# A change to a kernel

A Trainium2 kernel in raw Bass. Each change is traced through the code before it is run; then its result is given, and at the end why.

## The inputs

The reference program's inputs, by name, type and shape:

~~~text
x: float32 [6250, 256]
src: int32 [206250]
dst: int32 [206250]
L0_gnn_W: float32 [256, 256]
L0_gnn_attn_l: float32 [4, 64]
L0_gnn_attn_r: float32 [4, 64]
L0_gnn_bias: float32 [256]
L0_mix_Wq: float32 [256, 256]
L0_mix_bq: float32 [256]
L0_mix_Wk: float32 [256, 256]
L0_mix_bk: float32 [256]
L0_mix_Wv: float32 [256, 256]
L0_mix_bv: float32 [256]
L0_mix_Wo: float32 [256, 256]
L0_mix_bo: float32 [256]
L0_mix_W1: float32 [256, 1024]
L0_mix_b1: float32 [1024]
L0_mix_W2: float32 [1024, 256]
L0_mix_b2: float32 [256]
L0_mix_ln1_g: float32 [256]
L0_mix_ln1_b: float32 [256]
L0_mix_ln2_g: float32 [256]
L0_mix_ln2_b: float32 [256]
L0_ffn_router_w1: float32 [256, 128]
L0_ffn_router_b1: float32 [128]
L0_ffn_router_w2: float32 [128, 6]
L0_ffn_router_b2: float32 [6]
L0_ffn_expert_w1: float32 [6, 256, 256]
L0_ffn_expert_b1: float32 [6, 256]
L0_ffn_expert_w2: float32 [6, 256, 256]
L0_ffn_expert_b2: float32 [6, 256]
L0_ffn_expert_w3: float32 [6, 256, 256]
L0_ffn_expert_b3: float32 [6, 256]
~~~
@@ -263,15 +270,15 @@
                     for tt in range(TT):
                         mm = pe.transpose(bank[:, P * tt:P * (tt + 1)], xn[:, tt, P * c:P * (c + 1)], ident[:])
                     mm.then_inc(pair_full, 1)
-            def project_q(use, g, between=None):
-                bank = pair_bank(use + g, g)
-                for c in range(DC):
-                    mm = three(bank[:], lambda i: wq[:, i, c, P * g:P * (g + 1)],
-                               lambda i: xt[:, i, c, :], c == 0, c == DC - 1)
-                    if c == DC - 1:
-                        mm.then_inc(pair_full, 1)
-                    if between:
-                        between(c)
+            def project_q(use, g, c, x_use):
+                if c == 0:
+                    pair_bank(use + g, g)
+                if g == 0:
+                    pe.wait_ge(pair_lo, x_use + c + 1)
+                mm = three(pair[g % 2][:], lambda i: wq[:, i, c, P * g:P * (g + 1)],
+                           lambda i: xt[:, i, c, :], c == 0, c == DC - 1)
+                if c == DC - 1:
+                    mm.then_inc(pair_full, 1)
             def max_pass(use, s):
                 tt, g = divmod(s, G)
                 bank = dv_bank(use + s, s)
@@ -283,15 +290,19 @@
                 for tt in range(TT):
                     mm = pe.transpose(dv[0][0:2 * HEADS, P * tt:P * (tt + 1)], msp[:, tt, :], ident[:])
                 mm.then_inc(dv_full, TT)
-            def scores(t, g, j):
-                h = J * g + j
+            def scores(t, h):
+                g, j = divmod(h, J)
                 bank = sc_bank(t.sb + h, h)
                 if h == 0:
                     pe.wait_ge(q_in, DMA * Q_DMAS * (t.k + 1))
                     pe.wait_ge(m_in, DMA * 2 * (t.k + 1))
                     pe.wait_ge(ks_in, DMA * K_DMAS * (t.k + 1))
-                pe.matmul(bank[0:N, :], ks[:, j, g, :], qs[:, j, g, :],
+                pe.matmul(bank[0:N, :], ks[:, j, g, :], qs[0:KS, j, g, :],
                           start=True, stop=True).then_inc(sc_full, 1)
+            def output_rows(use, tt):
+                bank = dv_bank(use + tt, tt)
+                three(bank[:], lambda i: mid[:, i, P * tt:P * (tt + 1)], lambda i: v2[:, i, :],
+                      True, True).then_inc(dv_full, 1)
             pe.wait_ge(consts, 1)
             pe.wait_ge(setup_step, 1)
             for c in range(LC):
◆ ◆ ◆
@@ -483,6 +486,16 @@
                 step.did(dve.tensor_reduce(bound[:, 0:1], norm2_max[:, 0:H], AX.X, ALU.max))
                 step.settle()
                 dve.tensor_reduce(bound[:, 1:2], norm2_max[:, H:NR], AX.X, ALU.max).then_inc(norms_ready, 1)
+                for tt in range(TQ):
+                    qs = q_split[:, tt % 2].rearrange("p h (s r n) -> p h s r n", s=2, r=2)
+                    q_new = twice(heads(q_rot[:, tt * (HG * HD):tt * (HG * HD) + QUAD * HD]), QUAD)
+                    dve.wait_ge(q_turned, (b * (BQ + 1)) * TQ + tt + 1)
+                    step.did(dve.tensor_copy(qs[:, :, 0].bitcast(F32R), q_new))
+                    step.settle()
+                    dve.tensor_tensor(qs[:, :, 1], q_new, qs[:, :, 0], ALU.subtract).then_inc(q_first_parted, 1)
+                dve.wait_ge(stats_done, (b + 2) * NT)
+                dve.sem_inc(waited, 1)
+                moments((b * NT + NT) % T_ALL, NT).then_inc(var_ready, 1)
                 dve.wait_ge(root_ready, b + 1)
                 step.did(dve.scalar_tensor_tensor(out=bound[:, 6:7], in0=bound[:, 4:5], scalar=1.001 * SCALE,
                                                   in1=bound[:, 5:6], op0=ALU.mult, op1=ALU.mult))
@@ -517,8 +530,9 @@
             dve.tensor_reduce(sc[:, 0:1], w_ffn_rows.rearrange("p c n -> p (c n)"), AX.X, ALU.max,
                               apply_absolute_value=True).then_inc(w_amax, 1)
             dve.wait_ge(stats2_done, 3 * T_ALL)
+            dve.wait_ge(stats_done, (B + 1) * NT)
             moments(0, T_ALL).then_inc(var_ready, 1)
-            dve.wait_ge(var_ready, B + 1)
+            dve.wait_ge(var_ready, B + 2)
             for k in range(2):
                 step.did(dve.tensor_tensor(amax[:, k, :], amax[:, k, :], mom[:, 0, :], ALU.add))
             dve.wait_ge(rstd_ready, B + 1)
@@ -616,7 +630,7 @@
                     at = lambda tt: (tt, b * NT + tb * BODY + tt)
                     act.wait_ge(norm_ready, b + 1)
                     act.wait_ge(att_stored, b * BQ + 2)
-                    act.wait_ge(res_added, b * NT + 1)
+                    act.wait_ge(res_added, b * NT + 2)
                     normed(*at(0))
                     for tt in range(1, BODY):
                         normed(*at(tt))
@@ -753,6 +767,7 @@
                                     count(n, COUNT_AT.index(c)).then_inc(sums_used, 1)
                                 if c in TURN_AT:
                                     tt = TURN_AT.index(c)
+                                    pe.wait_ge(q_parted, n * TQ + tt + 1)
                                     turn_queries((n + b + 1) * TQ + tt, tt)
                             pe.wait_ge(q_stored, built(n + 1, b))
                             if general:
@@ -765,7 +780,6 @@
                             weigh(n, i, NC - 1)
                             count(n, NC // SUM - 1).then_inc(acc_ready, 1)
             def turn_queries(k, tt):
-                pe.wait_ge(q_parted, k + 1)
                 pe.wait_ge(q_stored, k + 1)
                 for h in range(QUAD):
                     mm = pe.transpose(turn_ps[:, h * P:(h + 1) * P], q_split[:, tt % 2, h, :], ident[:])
◆ ◆ ◆
• _Exercise_: Lines wanted from the listing above: the line with "L0_ffn_expert_b2: float32 [6, 256]" up to and including the line with "bank = pair_bank(use + g, g)". Please write them out exactly, adding nothing else.

• _Written answer_:
L0_ffn_expert_b2: float32 [6, 256]
L0_ffn_expert_w3: float32 [6, 256, 256]
L0_ffn_expert_b3: float32 [6, 256]
~~~
@@ -263,15 +270,15 @@
                     for tt in range(TT):
                         mm = pe.transpose(bank[:, P * tt:P * (tt + 1)], xn[:, tt, P * c:P * (c + 1)], ident[:])
                     mm.then_inc(pair_full, 1)
-            def project_q(use, g, between=None):
-                bank = pair_bank(use + g, g)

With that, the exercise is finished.